Given information:
'''

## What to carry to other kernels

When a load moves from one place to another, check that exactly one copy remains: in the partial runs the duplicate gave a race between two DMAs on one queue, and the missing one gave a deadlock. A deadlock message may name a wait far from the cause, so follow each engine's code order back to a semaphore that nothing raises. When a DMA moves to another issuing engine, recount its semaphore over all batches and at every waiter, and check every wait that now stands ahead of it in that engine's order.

'''
'''

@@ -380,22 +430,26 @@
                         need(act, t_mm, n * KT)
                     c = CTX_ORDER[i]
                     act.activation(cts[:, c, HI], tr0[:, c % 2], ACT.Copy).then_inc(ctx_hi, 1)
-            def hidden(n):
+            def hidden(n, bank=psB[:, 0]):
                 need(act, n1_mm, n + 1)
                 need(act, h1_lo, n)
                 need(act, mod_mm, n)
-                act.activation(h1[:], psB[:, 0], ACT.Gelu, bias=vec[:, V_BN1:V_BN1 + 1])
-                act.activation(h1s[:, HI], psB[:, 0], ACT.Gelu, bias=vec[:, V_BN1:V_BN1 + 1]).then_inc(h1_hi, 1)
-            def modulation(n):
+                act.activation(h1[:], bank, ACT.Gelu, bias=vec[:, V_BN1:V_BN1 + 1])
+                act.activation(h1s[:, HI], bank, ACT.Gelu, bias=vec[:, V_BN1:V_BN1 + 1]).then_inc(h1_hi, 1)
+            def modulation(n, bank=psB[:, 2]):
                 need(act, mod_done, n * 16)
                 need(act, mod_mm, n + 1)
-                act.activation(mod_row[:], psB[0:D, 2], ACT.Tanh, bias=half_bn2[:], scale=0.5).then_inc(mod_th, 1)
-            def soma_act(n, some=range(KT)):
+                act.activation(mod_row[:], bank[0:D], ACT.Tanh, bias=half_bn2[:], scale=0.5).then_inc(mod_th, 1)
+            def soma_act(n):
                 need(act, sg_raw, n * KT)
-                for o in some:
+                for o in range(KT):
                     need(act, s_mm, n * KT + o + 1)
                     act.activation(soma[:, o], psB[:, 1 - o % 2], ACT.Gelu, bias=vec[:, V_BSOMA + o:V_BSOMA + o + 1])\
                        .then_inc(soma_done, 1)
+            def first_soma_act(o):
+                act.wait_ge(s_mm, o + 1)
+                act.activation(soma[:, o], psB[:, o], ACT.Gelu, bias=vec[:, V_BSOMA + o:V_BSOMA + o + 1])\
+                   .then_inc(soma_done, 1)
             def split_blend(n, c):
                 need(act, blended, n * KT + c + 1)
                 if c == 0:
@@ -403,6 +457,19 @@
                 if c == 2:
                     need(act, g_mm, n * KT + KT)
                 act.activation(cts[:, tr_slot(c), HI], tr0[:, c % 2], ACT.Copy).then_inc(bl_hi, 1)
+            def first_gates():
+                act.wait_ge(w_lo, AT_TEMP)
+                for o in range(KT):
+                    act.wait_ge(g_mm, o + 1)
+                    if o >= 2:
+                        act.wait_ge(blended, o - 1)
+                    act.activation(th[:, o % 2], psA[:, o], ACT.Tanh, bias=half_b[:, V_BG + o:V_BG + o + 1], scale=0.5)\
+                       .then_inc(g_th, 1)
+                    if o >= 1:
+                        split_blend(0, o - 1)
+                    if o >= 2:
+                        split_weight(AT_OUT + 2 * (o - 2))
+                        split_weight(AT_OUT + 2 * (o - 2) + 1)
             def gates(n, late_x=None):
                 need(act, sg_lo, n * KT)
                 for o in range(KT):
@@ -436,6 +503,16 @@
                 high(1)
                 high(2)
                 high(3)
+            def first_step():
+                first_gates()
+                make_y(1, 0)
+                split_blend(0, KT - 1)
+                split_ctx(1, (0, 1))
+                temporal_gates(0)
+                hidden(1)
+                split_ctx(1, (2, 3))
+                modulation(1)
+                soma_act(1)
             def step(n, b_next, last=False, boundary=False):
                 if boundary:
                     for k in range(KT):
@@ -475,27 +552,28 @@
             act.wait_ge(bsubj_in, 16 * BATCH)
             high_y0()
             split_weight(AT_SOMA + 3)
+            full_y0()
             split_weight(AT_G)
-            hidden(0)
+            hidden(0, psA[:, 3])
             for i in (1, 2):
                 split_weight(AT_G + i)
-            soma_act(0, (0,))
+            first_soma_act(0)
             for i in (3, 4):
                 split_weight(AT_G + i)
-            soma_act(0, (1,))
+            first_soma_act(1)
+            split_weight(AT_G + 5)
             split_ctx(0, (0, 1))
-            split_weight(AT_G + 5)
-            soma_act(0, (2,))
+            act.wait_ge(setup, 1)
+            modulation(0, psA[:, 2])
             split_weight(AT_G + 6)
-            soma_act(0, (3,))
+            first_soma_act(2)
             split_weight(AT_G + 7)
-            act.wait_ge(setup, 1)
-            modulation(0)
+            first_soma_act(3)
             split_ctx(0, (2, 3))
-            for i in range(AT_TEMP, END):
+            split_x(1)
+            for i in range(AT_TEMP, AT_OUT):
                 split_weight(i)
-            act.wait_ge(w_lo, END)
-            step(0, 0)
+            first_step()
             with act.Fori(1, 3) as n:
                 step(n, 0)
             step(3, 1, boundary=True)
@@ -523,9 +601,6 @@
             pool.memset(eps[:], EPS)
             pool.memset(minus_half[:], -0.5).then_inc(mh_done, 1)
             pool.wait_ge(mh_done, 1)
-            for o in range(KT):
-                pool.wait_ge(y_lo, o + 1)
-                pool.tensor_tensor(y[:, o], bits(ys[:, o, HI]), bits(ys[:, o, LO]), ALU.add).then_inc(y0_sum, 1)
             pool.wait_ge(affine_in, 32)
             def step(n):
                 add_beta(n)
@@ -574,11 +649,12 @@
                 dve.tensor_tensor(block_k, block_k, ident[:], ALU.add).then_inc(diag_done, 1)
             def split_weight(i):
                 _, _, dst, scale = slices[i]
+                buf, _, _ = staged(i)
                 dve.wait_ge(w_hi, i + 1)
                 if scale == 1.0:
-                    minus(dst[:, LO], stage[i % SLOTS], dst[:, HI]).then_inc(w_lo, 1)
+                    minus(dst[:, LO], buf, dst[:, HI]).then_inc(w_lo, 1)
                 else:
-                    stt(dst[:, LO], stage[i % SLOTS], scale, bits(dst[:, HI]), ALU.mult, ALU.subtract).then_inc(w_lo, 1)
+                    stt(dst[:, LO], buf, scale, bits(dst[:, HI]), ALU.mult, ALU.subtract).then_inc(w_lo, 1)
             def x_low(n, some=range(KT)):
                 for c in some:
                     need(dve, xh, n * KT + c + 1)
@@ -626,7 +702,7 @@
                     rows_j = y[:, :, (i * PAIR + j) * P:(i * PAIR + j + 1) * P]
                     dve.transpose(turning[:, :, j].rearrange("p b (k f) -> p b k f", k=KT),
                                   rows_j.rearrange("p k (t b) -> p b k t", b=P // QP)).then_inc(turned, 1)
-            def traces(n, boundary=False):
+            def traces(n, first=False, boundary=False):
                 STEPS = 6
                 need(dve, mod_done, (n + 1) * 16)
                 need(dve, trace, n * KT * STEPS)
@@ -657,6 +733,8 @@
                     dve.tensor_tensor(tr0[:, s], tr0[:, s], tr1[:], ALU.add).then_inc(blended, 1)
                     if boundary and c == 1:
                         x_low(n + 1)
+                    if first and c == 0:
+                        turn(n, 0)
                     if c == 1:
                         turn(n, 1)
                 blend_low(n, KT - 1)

'''

Problem requirements:
The exact lines of the material above starting at the one that contains "need(act, sg_lo, n * KT)" and ending at the one that contains "split_blend(0, KT - 1)" are what to retype; leave out everything else.

Exercise answer:
                 need(act, sg_lo, n * KT)
                 for o in range(KT):
@@ -436,6 +503,16 @@
                 high(1)
                 high(2)
                 high(3)
+            def first_step():
+                first_gates()
+                make_y(1, 0)
+                split_blend(0, KT - 1)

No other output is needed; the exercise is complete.